Да, конечно, я - провинциальная девчонка, конечно, в жизни моей не
случалось ничего такого захватывающе интересного, о чем стоило бы
рассказать, конечно, я лишена блеска и шарма, свойственных столичным
женщинам. Но жизнь в провинции, хоть и не придает женщине элегантности
или опыта, учит ее, как надо вслушиваться в голос сердца - как внимать
ему и повиноваться.
И к моему удивлению, голос сердца шепнул мне, что мой спутник -
искренен.
Я перевела дух. Разумеется, ни на какую лекцию я не пойду, но отрадно
уже и то, что мой друг вроде бы возвращается ко мне, зовет меня в свои
приключения, делит со мной и страхи, и радость побед.
- Спасибо за приглашение, - ответила я. - Но у меня нет денег на
гостиницу, и потом я должна быть на занятиях.
- Деньги у меня есть. Переночуешь у меня. Попросим номер с двумя
кроватями.
Я заметила, что он весь в испарине, несмотря на холодный день. Сердце
мое стало подавать сигналы тревоги, а распознать причины ее мне было не
под силу. Радость, несколько минут назад захлестнувшая меня, сменилась
полной растерянностью.
Он вдруг резко остановил машину и поглядел мне прямо в глаза.
А когда тебе глядят в глаза, нельзя солгать, нельзя ничего утаить.
И любая женщина, если чувства в ней не вконец омертвели, по глазам
мужчины поймет, что он охвачен страстью, - поймет, какой бы нелепостью
ни казалось это, каким бы несвоевременным и неуместным ни было
проявление ее. В тот же миг припомнились мне слова, произнесенные
рыжеволосой девушкой.
Это было невозможно. Но это было так.
Никогда, никогда в жизни не подумала бы я, что он - спустя столько
лет - еще помнит. Мы были детьми, мы вместе росли, мы, взявшись за руки,
постигали мир. Я любила его - если, конечно, ребенку дано понять, что
такое любовь. Но все это было так давно, осталось в какой-то другой,
прежней жизни, когда сердце в невинности своей открывалось всему самому
лучшему, что есть на свете.
А теперь мы повзрослели и научились отвечать за свои поступки. А то,
что было в детстве, в детстве и осталось.

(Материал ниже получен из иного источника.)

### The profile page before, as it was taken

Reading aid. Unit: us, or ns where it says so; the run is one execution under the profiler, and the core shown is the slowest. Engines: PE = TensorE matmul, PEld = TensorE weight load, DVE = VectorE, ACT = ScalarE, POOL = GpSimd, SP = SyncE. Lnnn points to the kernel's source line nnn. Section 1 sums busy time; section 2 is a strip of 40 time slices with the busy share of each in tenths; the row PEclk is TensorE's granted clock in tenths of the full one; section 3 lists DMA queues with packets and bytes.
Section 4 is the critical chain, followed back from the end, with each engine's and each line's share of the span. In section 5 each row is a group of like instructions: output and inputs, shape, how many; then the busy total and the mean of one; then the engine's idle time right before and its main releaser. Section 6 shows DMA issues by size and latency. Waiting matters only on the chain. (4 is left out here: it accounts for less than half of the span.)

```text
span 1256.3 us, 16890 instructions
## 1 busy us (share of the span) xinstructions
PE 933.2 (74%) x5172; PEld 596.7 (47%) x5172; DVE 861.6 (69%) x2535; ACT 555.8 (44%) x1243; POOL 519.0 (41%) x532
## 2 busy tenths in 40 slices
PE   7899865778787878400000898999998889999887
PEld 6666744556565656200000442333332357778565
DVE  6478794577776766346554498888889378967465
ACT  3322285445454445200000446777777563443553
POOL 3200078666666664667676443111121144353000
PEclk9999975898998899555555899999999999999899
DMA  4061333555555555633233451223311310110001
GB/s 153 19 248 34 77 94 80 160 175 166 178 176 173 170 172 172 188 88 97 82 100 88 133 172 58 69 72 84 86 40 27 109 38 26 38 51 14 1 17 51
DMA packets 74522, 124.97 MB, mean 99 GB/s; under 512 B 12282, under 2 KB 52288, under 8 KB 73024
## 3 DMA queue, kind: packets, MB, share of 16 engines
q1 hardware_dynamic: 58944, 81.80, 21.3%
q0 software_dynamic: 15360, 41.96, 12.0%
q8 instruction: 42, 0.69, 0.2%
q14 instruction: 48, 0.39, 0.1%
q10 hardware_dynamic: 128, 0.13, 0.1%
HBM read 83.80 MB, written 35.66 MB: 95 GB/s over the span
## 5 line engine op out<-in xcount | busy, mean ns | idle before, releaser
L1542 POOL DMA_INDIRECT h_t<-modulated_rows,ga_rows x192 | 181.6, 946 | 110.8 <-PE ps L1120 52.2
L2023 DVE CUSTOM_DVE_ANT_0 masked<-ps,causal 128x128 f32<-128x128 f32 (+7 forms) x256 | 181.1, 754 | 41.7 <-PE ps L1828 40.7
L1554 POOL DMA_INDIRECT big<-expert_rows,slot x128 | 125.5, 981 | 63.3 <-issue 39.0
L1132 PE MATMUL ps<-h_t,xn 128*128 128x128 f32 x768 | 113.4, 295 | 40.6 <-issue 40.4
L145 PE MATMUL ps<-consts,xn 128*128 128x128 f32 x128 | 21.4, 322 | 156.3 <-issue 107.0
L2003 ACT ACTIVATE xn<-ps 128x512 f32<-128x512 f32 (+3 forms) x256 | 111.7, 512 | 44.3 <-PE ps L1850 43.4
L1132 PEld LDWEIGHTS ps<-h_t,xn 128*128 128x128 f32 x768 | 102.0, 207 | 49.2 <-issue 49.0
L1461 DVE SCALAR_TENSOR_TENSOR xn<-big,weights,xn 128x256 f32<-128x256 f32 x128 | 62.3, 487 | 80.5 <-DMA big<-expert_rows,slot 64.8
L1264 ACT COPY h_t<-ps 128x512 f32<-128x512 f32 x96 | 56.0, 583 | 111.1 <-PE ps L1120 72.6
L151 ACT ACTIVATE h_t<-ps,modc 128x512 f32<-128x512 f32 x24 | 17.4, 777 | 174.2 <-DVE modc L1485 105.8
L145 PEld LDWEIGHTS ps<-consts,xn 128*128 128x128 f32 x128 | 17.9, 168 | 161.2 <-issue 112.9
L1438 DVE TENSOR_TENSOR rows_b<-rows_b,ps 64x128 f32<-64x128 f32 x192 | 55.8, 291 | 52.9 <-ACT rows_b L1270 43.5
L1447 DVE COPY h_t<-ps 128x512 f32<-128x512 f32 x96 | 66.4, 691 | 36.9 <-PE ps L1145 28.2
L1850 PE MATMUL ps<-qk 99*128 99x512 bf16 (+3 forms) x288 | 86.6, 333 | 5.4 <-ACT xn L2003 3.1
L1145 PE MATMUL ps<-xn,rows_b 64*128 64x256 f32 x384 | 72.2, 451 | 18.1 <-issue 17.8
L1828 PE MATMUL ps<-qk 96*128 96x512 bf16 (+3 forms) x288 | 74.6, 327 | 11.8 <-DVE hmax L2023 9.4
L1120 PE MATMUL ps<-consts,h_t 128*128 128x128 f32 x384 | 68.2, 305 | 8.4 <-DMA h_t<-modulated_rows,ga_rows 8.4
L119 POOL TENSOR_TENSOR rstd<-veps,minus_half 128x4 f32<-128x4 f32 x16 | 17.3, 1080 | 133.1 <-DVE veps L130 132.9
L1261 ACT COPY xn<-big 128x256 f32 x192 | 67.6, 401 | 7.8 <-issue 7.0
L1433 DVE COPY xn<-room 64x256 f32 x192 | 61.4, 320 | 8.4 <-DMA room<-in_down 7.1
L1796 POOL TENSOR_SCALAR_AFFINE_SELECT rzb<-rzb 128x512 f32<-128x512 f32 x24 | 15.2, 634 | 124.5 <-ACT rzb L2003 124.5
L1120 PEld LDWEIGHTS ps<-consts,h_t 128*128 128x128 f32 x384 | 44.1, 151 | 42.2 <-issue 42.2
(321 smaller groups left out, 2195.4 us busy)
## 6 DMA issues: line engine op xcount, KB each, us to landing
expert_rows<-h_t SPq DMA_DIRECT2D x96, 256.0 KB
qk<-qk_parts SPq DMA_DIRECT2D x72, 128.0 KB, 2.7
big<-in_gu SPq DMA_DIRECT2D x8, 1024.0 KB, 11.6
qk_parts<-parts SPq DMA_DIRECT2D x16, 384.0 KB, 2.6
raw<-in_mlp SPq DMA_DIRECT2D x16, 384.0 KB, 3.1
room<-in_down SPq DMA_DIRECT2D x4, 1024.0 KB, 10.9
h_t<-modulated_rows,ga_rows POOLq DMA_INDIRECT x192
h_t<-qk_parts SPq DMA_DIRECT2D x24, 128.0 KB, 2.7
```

Я снова взглянула ему в глаза. Я не хотела или не могла поверить.
- Мне осталось прочесть только одну лекцию, а потом начнутся
праздники в честь Пречистой Девы Непорочно Зачавшей. Мне надо съездить в
горы, - продолжал он. - Мне надо кое-что показать тебе.
Этот блестящий человек, говоривший о волшебных мгновениях, стоял
передо мной - и все делал не так, как надо: был и неуместно напорист, и
вместе с тем недостаточно уверен в себе, и слишком торопил события, и
делал какие-то путаные предложения. Мне было тяжко видеть его таким.
Я открыла дверцу, вышла, оперлась о капот. Долго смотрела на почти
пустынный проспект. Закурила, попыталась не думать. Я могла бы
притвориться, сделать вид, что ничего не понимаю, - попытаться убедить
самое себя, будто речь идет о вещах невинных, будто и вправду друг
детства предложил такое своей подружке. Может быть, он слишком много
странствовал по свету и стал воспринимать действительность иначе.
Может быть, я все преувеличиваю.
Он выскочил из машины, присел со мною рядом.
- Мне бы хотелось, чтобы вечером ты пошла со мной на лекцию, -
повторил он. - А не сможешь - ничего страшного, я не обижусь.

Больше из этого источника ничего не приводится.